By the time I staggered into the hotel lobby like a piece of flabby meat jewelery on my boss’ arm, I was almost in tears. Mark, my boss, bless his heart suggested we sit and have a glass of wine and a quick bite to eat before starting on the evening line up of 2 client hosted parties. After a half hour and a nice cool glass of wine, a big glass of water and some bruschetta, I felt almost as good as new. Almost.
Cab downtown. No problem. Listen to some nice, mellow music through a world class microphone. No problem. Hydrate with lots of water. No problem. Get a cab back uptown. No problem. Stop at the corner of 59th street. Problem.

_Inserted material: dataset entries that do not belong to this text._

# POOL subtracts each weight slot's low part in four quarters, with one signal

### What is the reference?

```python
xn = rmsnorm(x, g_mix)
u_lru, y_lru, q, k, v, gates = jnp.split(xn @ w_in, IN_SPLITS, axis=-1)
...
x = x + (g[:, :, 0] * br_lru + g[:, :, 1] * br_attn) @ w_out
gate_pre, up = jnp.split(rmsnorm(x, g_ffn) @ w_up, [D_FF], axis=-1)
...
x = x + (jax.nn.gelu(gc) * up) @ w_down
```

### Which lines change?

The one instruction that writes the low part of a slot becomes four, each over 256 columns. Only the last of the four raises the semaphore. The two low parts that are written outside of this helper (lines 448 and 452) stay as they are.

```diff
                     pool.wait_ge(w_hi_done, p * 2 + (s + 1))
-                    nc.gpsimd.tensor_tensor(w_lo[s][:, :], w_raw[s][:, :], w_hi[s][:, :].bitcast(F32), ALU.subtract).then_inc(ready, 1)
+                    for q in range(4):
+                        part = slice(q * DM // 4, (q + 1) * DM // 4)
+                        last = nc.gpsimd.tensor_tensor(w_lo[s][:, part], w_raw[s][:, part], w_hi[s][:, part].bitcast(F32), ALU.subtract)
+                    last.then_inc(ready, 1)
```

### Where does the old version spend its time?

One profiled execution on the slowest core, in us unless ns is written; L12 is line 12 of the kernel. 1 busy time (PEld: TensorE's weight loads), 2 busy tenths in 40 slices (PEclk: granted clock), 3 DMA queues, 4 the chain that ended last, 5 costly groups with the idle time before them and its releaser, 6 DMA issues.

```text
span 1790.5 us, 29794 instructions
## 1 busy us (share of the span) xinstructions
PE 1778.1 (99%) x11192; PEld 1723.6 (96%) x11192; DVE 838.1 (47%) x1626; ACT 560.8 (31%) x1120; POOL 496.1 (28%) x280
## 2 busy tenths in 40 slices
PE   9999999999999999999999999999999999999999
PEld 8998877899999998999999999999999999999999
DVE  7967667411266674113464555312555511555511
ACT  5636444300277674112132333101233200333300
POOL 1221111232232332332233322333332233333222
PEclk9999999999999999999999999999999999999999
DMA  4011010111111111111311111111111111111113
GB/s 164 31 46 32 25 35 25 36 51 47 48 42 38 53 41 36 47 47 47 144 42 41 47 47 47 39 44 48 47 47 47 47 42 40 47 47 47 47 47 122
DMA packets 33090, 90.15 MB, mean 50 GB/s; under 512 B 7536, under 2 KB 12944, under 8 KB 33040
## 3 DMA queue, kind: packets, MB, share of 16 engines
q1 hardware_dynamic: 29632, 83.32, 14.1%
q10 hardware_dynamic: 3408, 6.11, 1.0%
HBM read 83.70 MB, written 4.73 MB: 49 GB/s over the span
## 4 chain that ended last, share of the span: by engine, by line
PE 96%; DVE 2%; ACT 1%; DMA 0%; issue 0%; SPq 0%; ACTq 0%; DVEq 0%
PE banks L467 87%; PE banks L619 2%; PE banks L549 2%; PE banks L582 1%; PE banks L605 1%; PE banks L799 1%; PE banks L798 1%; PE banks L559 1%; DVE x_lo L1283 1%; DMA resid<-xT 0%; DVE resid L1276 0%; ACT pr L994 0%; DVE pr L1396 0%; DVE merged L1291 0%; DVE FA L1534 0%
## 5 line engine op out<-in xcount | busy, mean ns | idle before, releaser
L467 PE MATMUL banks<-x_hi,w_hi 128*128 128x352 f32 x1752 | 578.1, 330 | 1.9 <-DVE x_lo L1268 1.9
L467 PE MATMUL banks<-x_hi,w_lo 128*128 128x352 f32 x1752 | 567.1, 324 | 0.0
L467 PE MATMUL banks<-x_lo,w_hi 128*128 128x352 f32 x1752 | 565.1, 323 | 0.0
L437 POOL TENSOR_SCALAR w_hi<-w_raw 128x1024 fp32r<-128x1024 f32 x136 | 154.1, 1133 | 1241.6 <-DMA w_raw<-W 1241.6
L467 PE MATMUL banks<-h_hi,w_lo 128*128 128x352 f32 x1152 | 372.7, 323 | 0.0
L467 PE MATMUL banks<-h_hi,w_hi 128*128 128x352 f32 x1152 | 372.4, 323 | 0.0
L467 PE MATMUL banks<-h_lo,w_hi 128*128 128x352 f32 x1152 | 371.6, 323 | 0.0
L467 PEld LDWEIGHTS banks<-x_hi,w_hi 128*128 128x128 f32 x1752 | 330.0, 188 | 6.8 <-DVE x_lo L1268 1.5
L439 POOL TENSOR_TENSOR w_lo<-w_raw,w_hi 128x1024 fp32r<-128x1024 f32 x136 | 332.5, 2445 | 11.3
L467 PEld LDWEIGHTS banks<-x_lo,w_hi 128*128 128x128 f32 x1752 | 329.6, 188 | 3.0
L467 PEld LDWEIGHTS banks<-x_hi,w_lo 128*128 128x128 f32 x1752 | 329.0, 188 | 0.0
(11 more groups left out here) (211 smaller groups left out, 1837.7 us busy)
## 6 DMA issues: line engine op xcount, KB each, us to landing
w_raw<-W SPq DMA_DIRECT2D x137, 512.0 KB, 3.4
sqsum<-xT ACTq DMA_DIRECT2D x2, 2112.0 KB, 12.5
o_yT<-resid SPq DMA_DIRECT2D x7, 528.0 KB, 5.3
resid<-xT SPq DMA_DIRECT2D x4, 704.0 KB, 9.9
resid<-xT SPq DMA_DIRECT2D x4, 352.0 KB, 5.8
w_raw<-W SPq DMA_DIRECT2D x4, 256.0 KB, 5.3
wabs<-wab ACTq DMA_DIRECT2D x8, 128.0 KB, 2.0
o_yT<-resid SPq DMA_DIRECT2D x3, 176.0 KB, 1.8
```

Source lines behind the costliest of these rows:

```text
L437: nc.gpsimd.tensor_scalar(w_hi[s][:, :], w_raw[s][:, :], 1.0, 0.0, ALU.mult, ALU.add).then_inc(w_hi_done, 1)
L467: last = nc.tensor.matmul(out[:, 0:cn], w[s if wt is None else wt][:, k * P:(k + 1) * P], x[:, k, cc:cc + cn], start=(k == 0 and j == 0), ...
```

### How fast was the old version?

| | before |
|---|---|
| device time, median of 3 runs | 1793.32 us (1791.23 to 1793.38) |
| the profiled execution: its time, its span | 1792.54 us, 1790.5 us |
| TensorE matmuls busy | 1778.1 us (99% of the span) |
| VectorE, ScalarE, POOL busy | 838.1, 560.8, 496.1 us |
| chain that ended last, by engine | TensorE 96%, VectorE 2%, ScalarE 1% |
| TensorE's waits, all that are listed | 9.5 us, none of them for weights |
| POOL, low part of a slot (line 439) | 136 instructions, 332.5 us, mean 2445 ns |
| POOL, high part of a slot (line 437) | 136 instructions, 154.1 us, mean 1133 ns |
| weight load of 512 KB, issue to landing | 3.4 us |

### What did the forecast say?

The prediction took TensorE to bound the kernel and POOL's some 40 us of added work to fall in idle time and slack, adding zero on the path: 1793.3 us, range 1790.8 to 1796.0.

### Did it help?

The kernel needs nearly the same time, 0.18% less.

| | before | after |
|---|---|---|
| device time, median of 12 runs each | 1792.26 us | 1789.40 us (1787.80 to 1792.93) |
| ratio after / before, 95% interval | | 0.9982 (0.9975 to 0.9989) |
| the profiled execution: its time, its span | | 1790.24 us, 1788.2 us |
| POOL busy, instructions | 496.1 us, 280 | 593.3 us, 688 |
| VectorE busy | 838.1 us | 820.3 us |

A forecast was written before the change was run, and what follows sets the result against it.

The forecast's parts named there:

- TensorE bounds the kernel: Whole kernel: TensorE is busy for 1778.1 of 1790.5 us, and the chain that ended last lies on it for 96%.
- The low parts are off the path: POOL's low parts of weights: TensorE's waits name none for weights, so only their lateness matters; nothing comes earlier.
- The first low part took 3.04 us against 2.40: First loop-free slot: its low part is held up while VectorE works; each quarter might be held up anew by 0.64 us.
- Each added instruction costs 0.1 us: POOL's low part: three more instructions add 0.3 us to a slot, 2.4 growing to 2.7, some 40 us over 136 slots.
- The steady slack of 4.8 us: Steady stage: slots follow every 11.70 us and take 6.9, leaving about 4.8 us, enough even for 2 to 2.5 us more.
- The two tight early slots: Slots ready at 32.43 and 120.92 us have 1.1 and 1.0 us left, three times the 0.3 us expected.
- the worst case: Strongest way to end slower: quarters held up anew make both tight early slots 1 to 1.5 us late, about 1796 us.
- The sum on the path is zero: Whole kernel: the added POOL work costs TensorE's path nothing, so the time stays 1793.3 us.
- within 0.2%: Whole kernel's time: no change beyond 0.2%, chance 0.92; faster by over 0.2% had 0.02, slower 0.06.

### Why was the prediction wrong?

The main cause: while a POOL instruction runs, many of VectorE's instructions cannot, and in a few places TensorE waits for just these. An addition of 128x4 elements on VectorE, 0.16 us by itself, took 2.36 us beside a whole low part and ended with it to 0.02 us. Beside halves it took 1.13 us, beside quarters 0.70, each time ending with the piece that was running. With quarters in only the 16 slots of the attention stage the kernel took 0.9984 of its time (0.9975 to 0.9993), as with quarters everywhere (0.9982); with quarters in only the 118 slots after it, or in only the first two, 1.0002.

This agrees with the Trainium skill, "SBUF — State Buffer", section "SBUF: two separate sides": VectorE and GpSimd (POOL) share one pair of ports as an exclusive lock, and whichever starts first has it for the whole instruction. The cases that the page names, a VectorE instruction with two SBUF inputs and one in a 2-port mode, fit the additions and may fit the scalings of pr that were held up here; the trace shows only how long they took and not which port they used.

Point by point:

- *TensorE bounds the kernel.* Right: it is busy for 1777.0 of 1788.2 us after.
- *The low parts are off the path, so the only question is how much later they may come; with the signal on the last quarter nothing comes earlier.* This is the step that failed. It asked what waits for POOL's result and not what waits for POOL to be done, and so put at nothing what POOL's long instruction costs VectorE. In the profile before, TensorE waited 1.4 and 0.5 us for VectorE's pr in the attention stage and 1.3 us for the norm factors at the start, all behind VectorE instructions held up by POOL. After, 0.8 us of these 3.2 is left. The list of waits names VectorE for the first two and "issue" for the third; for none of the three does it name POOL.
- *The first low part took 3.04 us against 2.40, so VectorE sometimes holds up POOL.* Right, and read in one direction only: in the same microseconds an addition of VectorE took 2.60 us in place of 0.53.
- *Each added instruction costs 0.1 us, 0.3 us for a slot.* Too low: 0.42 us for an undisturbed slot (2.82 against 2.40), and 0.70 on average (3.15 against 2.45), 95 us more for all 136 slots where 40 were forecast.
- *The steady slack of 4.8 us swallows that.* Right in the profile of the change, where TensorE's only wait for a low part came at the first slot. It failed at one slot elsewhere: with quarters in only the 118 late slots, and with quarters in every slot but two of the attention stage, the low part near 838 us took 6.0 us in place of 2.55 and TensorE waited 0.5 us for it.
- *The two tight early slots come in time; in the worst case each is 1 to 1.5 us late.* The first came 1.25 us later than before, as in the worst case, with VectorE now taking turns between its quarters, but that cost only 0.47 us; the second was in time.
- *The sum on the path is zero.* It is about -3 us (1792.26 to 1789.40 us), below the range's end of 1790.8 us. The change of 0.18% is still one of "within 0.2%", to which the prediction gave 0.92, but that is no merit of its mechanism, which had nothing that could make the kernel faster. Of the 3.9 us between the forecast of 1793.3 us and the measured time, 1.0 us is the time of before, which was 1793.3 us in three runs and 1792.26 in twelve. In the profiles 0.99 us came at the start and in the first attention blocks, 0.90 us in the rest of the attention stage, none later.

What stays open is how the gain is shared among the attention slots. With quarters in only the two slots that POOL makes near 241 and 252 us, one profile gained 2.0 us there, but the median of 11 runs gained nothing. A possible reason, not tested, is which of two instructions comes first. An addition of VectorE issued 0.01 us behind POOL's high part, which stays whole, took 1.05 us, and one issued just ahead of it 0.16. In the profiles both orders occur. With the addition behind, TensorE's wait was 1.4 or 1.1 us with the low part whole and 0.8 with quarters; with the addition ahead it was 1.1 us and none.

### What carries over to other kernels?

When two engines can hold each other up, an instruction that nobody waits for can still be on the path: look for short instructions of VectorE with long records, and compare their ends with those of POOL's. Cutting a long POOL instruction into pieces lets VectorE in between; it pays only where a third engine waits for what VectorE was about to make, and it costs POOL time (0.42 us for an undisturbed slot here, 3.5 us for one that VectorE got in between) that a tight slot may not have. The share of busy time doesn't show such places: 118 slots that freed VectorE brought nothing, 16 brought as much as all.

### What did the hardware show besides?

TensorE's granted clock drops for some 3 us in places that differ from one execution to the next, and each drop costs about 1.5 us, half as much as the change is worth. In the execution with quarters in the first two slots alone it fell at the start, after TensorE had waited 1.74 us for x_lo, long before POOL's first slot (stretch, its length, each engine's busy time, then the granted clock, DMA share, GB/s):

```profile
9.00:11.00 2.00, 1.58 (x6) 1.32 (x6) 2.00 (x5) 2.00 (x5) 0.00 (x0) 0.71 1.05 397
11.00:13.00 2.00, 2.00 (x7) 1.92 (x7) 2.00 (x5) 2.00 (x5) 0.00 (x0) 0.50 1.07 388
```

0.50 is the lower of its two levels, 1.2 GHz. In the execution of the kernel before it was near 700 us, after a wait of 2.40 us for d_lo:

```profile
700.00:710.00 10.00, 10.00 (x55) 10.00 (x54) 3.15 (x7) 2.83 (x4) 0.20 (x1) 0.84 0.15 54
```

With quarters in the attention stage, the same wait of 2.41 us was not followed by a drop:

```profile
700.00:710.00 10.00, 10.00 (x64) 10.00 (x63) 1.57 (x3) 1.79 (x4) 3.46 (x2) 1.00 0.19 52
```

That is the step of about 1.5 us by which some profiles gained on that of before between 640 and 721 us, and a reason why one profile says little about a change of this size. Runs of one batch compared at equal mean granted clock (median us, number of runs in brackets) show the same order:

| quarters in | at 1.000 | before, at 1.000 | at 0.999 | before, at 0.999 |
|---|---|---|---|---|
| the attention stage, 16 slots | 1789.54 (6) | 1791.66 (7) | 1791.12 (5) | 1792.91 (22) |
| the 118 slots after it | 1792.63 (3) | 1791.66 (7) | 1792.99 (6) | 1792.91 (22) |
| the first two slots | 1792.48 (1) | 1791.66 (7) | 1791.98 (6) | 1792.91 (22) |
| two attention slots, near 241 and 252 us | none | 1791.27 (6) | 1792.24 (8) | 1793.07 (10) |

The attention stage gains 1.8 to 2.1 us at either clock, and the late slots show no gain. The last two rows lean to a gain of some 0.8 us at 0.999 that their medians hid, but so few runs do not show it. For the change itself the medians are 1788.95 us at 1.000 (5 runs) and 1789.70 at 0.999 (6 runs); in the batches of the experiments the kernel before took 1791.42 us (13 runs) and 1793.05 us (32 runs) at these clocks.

The cabbie says “Get out! Is only one block!”. Mark says to the driver, “No. My friend can’t walk. Take us where we need to go!” We are summarily cursed out in Sanskrit or something like it, as the driver throws the car in reverse, steps on the gas, and runs into a bicyclist. This being Manhattan, everyone from the pedestrians, the cyclist himself, and people at a bus stop are all screaming “Can’t you drive you fuckin’ idiot!?”” Watch where you’re going!” “Wassthematterwithyou!?” until the cyclists wobbles off after a few more choice words and some good smacks to the roof of the cab.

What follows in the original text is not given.